Снимает с печурки так и не просохшее пальто.

– Куда на ночь-та? Банды по округе.

– Белые? – спрашивает Анна. Еще в Ялте писатель Сатин говорил, что белогвардейцы частично ушли в горы.

– Хтош их пойметь. – Настёна рукой машет. – Всех цветов были, что могли обчистить, обчистили. Брать боле неча, а всё одно приходют. Ты, барышня, околь печурки на сундук ложись. Рассвететь, и пойдешь. Береженого бог, он бережеть.
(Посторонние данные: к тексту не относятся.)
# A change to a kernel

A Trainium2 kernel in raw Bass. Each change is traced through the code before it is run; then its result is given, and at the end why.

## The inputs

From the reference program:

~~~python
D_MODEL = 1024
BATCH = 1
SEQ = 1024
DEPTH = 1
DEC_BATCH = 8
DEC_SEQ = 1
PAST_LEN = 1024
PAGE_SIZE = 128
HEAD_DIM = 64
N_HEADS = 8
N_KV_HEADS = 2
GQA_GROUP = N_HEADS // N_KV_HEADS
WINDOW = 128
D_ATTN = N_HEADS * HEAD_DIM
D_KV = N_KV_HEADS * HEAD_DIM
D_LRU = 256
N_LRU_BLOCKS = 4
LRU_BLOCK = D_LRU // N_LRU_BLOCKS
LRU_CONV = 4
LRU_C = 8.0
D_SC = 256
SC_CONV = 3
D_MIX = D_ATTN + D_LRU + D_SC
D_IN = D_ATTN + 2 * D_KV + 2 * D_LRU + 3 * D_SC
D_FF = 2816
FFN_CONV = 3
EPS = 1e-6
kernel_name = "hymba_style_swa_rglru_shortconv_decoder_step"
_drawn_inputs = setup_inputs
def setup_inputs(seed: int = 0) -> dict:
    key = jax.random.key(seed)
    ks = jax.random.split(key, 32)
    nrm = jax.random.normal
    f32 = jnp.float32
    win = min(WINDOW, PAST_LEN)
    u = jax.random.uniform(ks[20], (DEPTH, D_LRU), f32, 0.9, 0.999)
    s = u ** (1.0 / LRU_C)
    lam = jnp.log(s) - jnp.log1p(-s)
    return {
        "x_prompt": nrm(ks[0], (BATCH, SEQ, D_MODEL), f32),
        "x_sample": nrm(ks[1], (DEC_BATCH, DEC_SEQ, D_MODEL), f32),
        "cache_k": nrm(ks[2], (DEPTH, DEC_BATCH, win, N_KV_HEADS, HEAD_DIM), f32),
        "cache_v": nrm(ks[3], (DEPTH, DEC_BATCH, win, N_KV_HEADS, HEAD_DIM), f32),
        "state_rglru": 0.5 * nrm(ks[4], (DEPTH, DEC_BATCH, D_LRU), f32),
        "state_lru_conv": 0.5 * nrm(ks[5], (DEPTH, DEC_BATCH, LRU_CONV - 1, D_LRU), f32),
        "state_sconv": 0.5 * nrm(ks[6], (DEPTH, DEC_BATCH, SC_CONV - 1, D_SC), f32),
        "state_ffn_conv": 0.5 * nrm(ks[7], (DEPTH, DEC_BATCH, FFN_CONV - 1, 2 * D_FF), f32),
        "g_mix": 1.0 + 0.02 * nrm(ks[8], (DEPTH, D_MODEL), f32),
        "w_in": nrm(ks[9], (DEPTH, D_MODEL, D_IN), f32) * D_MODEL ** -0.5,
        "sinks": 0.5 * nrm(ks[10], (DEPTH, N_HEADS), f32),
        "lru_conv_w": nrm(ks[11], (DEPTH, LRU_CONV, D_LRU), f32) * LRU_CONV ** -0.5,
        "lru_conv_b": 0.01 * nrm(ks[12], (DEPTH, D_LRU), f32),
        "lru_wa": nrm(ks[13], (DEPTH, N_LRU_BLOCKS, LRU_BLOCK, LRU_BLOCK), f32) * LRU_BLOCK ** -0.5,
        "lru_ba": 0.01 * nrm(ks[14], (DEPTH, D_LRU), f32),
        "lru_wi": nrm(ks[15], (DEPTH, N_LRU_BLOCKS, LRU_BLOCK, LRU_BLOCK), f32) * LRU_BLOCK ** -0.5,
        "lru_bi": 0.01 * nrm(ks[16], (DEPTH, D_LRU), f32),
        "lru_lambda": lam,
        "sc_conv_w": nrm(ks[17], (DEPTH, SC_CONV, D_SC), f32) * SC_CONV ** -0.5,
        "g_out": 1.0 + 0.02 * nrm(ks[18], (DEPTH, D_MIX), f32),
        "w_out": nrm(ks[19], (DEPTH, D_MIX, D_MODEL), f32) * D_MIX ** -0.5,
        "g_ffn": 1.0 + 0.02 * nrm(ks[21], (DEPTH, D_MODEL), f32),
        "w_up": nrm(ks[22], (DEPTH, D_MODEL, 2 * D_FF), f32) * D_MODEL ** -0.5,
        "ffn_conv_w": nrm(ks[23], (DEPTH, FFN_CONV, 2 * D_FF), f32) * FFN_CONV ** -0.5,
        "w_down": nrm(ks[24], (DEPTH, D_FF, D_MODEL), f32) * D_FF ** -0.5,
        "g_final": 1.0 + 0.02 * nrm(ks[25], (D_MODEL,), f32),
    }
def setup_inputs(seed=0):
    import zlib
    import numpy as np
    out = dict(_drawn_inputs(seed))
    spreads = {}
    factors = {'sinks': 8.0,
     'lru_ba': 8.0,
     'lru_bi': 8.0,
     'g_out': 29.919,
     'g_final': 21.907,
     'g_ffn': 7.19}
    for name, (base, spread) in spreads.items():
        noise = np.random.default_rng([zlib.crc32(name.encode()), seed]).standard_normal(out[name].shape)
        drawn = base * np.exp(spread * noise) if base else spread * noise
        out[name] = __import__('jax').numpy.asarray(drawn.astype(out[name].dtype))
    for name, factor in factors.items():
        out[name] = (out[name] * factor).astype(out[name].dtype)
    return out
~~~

Анна ложится на тюфяк, брошенный Настёной на деревянный сундук. Спать не спится. Жестко. Неудобно. Холодно до дрожи. И страшно. За себя. За девочек. За жизнь.

– Настёна, а вам лет сколько? – тихо спрашивает Анна. Не услышит старуха, значит, не надо такие вопросы задавать.

Но старуха отвечает:

– Так, поди, уже три десятка было. Доку́ментов не осталося, погорело всё. Но матерь сказывала, девяностого году я рождения. Почитай, тридцать на тот Яблочный Спас и сровнялось.

Тридцать! Старухе тридцать лет! Как ей, Анне.

Война это сделала или всегда так было, что крестьянки в тридцать лет становились старухами, только она в своем другом мире об этом не знала?

Дремать Анна начинает только под утро. Но вскоре просыпается от холода и затекших ног. Печурка за ночь остыла, пар идет изо рта. И спать на тюфяке она не привыкла, не чует ног. Едва-едва их разминает, морщась от боли – будто тысячи иголок впиваются в затекшие ступни. Тихо натягивает свое пальто и юбку, оставляя ситцевые в синий горошек возле печурки. Ботинки ее так и не просохли, но выбирать не приходится. Хочет тихо выскользнуть за порог сарая, но рассохшаяся дверь на проржавевших петлях успевает скрипнуть.

– Постой!

Анна пугается Настёниного голоса. Донесет? Прикрывает за собой дверь. Скорее бы теперь выбраться из мертвого села.